*** Opening RECORDED INFORMATION ***

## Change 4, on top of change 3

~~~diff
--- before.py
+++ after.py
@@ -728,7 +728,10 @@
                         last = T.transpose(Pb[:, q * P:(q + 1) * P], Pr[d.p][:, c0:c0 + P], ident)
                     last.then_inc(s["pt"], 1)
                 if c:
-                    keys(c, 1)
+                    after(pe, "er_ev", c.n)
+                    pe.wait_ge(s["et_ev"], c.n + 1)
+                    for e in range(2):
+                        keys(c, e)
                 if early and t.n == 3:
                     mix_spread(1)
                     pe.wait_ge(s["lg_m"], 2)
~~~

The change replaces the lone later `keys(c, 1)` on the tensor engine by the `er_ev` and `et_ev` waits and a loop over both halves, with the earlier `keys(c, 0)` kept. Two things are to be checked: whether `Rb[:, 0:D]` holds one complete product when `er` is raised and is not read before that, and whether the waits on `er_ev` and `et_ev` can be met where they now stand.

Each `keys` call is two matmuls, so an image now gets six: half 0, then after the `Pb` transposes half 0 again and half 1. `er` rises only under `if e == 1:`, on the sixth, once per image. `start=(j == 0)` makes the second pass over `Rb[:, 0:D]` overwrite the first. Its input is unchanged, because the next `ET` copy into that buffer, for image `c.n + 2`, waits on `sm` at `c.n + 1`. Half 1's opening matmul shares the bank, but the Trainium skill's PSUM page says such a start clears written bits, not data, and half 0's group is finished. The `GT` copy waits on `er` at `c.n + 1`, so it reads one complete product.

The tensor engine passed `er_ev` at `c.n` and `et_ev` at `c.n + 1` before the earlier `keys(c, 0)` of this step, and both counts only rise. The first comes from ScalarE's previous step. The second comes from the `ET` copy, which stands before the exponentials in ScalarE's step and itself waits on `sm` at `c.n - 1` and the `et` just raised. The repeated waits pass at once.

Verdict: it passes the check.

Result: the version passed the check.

*** Closing RECORDED INFORMATION ***

WORK TO COMPLETE
Could you transcribe every entry exactly, without altering anything?

ANSWER TO THE PROBLEM
## Change 4, on top of change 3

~~~diff
--- before.py
+++ after.py
@@ -728,7 +728,10 @@
                         last = T.transpose(Pb[:, q * P:(q + 1) * P], Pr[d.p][:, c0:c0 + P], ident)
                     last.then_inc(s["pt"], 1)
                 if c:
-                    keys(c, 1)
+                    after(pe, "er_ev", c.n)
+                    pe.wait_ge(s["et_ev"], c.n + 1)
+                    for e in range(2):
+                        keys(c, e)
                 if early and t.n == 3:
                     mix_spread(1)
                     pe.wait_ge(s["lg_m"], 2)
~~~

The change replaces the lone later `keys(c, 1)` on the tensor engine by the `er_ev` and `et_ev` waits and a loop over both halves, with the earlier `keys(c, 0)` kept. Two things are to be checked: whether `Rb[:, 0:D]` holds one complete product when `er` is raised and is not read before that, and whether the waits on `er_ev` and `et_ev` can be met where they now stand.

Each `keys` call is two matmuls, so an image now gets six: half 0, then after the `Pb` transposes half 0 again and half 1. `er` rises only under `if e == 1:`, on the sixth, once per image. `start=(j == 0)` makes the second pass over `Rb[:, 0:D]` overwrite the first. Its input is unchanged, because the next `ET` copy into that buffer, for image `c.n + 2`, waits on `sm` at `c.n + 1`. Half 1's opening matmul shares the bank, but the Trainium skill's PSUM page says such a start clears written bits, not data, and half 0's group is finished. The `GT` copy waits on `er` at `c.n + 1`, so it reads one complete product.

The tensor engine passed `er_ev` at `c.n` and `et_ev` at `c.n + 1` before the earlier `keys(c, 0)` of this step, and both counts only rise. The first comes from ScalarE's previous step. The second comes from the `ET` copy, which stands before the exponentials in ScalarE's step and itself waits on `sm` at `c.n - 1` and the `et` just raised. The repeated waits pass at once.

Verdict: it passes the check.

Result: the version passed the check.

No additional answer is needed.